2.
某种产品的广告费支出\(x\)与销售额\(y\)\((\)单位:万元\()\)之间有如下对应数据:
\(x\) | \(2\) | \(4\) | \(5\) | \(6\) | \(8\) |
\(y\) | \(30\) | \(40\) | \(60\) | \(50\) | \(70\) |
\((\)Ⅰ\()\)求回归直线方程\(\hat{y}=\hat{b}x+\hat{a}\),其中\(\begin{matrix} & \hat{b}=\dfrac{\sum\limits_{i=1}^{n}{({{x}_{i}}-\bar{x})({{y}_{i}}-\bar{y})}}{\sum\limits_{i=1}^{n}{{{({{x}_{i}}-\bar{x})}^{2}}}}=\dfrac{\sum\limits_{i=1}^{n}{{{x}_{i}}{{y}_{i}}-n\bar{x}\cdot \bar{y}}}{\sum\limits_{i=1}^{n}{{{x}_{i}}^{2}-n{{{\bar{x}}}^{2}}}},\hat{a}=\bar{y}-\hat{b}\bar{x} \\ & \\ \end{matrix}\)

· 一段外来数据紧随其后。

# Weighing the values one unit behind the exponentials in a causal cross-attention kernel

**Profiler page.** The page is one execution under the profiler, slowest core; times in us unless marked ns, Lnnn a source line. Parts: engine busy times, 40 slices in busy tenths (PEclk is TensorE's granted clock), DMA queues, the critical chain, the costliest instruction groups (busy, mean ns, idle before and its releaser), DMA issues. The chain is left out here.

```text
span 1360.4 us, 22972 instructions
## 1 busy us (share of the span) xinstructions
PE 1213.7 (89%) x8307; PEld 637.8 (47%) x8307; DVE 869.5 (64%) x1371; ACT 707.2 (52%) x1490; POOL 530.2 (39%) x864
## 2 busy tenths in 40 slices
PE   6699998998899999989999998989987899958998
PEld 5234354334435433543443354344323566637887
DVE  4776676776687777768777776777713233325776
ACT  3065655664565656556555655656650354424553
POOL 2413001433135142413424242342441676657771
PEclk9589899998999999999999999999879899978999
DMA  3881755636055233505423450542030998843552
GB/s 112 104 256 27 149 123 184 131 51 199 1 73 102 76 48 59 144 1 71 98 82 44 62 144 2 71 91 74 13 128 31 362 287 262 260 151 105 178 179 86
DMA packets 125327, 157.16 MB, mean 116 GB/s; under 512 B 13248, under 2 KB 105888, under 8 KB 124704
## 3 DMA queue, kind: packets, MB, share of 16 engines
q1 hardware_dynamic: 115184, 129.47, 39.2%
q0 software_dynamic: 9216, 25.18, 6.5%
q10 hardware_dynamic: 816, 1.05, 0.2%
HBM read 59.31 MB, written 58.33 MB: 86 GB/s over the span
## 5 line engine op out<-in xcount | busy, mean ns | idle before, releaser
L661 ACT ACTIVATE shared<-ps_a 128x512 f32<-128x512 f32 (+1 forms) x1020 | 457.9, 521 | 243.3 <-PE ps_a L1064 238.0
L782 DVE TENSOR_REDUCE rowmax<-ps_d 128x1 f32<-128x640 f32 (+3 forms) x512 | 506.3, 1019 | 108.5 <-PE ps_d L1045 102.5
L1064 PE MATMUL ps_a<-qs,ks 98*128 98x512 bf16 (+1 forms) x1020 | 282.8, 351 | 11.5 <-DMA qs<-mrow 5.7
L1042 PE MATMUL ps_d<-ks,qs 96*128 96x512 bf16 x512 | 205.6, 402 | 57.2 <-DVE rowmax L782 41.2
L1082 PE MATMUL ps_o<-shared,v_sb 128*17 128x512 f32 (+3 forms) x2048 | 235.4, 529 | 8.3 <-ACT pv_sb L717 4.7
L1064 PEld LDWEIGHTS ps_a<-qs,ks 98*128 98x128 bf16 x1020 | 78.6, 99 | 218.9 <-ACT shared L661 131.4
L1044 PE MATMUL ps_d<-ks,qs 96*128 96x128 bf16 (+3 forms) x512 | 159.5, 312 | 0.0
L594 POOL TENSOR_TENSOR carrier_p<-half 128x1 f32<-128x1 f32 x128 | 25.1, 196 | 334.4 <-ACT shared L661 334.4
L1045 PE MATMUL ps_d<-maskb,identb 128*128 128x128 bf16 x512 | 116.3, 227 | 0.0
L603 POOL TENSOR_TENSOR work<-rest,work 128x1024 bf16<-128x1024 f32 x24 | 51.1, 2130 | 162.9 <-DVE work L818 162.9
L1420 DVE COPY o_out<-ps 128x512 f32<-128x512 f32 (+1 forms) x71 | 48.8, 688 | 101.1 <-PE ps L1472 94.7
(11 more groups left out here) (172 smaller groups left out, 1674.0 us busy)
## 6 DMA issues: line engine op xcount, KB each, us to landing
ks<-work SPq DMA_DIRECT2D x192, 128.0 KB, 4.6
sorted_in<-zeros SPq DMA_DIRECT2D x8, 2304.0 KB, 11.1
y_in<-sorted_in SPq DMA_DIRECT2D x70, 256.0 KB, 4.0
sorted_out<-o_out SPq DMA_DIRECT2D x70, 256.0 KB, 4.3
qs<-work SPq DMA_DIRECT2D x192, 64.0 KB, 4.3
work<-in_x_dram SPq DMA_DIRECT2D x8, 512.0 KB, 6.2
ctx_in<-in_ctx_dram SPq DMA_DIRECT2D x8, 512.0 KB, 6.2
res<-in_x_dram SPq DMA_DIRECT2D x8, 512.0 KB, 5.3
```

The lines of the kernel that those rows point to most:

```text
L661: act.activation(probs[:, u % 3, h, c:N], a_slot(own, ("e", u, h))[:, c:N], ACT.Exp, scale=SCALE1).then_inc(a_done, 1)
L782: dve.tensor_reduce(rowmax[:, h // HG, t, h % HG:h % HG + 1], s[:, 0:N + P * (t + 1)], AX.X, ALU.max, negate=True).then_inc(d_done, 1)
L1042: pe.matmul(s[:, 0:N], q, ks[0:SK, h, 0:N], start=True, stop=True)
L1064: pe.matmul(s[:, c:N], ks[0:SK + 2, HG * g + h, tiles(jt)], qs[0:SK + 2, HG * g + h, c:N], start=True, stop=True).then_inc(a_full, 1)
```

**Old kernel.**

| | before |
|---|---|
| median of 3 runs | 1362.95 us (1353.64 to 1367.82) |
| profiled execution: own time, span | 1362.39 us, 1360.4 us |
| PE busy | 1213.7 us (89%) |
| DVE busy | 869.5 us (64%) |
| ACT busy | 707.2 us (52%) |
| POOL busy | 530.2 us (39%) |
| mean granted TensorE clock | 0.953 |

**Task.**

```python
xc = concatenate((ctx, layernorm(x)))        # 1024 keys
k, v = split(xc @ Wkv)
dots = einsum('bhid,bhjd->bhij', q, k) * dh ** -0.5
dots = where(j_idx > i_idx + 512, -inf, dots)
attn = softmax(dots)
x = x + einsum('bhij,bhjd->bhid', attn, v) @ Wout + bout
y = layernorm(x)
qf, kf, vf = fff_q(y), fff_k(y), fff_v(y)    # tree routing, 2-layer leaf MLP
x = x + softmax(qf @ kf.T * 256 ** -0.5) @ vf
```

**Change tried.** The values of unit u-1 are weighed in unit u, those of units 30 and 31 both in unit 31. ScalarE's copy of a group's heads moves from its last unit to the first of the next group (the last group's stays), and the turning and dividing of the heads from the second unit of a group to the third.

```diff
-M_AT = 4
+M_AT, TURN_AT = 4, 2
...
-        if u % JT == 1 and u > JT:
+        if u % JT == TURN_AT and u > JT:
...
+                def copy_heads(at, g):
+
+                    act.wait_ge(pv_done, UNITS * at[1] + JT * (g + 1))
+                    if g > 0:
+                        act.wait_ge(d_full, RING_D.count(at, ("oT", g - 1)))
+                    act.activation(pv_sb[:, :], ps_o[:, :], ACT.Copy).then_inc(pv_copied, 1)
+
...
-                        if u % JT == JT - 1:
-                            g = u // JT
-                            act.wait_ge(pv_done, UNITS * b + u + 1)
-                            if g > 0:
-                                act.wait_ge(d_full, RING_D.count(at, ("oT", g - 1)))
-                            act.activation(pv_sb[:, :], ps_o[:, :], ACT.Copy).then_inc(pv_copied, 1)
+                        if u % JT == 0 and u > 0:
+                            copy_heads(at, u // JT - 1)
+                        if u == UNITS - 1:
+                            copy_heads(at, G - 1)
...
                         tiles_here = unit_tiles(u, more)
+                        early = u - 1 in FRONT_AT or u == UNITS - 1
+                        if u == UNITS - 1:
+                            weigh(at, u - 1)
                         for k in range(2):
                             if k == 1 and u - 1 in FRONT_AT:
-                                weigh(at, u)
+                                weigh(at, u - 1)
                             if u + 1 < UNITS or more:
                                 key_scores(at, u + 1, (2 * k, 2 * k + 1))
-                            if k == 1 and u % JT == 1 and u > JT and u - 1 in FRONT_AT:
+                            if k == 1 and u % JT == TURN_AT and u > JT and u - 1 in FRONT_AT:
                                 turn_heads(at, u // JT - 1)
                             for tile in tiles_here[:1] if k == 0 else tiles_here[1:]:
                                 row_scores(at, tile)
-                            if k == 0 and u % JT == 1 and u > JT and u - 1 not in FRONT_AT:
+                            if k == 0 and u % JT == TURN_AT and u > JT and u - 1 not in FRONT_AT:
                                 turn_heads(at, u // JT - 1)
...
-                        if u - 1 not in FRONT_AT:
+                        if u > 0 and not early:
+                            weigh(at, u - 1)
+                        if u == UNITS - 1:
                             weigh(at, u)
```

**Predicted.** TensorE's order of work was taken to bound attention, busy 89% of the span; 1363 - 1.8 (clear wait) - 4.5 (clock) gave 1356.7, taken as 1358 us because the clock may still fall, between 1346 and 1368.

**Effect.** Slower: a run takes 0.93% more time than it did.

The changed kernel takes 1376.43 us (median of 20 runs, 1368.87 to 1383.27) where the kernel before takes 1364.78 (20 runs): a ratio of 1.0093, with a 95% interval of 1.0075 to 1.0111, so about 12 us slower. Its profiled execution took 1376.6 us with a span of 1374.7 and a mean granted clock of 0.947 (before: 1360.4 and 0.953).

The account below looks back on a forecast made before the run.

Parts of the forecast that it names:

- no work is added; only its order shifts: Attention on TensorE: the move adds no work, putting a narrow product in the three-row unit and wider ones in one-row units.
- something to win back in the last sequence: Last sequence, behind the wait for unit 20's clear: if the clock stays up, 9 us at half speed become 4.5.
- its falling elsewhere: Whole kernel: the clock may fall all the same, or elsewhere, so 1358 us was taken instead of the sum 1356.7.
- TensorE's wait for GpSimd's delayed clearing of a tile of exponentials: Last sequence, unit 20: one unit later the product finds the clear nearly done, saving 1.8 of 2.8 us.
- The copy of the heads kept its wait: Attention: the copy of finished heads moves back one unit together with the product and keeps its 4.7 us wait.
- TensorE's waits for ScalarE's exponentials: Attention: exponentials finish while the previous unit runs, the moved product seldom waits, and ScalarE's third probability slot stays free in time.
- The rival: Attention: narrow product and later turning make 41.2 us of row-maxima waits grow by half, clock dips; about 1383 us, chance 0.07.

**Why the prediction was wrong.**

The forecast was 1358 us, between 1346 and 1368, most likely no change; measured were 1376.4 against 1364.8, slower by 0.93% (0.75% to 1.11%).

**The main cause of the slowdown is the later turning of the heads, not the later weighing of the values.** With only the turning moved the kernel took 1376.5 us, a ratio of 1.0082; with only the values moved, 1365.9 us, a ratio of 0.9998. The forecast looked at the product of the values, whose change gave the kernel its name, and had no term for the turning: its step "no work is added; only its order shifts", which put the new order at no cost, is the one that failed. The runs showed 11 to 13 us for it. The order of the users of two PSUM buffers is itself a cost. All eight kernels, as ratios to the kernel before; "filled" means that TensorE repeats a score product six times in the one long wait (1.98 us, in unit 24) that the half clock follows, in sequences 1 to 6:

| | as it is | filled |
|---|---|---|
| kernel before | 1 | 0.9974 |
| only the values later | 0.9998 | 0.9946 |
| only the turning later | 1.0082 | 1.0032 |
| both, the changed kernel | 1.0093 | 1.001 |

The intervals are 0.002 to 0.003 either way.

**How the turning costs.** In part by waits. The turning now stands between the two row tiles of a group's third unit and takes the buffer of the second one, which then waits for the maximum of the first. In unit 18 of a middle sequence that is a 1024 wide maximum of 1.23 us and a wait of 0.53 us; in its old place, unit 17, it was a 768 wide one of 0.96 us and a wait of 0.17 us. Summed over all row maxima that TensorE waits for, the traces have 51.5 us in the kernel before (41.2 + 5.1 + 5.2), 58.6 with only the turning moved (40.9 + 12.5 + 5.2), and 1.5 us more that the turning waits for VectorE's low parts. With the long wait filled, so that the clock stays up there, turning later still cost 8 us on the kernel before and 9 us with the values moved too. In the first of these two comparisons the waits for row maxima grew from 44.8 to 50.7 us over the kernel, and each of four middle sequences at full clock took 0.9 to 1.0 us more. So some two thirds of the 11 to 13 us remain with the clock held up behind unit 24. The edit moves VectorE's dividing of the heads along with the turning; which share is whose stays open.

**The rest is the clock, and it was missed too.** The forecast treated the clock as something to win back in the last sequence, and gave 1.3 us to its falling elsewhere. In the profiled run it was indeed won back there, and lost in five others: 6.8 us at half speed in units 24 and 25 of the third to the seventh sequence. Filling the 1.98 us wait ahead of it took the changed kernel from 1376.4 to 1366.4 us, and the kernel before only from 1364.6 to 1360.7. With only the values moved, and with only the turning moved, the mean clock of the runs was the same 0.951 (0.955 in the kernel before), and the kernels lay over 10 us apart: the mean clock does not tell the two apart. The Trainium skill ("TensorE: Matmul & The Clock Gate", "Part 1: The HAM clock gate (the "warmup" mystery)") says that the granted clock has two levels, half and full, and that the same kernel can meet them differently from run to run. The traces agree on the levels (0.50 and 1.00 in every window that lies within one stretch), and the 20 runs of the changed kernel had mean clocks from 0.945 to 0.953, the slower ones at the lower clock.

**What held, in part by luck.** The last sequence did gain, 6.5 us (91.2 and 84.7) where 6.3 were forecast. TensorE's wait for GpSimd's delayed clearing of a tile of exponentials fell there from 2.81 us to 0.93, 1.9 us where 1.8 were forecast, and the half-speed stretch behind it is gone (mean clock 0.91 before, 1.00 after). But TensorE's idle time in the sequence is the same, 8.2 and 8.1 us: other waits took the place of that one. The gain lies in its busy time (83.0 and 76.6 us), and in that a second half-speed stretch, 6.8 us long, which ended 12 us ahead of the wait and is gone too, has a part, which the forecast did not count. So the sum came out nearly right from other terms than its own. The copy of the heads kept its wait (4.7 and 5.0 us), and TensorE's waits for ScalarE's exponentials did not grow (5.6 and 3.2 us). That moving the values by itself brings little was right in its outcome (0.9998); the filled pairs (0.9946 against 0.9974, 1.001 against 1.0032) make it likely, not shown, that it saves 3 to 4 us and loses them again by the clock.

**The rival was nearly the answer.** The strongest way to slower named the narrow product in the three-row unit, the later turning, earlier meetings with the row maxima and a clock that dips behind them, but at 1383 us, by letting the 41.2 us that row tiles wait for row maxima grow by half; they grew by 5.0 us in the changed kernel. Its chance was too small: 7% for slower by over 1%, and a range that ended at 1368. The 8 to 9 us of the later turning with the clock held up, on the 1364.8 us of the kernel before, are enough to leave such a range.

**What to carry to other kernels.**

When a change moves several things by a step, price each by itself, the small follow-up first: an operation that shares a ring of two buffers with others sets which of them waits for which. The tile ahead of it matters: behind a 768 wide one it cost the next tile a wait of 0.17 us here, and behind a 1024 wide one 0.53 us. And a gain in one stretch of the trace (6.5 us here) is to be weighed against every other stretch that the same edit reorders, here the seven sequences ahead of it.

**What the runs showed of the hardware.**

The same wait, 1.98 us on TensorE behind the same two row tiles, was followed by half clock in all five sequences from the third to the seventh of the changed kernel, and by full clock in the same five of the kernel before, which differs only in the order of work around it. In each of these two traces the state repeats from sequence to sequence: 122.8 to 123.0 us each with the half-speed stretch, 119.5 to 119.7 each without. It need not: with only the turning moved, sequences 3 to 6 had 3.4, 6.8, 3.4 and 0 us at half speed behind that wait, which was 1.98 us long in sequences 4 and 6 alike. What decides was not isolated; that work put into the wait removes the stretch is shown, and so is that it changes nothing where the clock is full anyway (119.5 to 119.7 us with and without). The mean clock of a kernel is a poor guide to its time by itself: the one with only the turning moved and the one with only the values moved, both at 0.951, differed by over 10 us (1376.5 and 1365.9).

\((\)Ⅱ\()\)试预测广告费支出为\(10\)万元时,销售额多大?
\((\)参考公式和数据:\(\sum\limits_{i=1}^{5}{x_{i}^{2}}=145\) \(\sum\limits_{i=1}^{5}{y_{i}^{2}}=13500\) \(\sum\limits_{i=1}^{5}{{{x}_{i}}{{y}_{i}}=1380})\)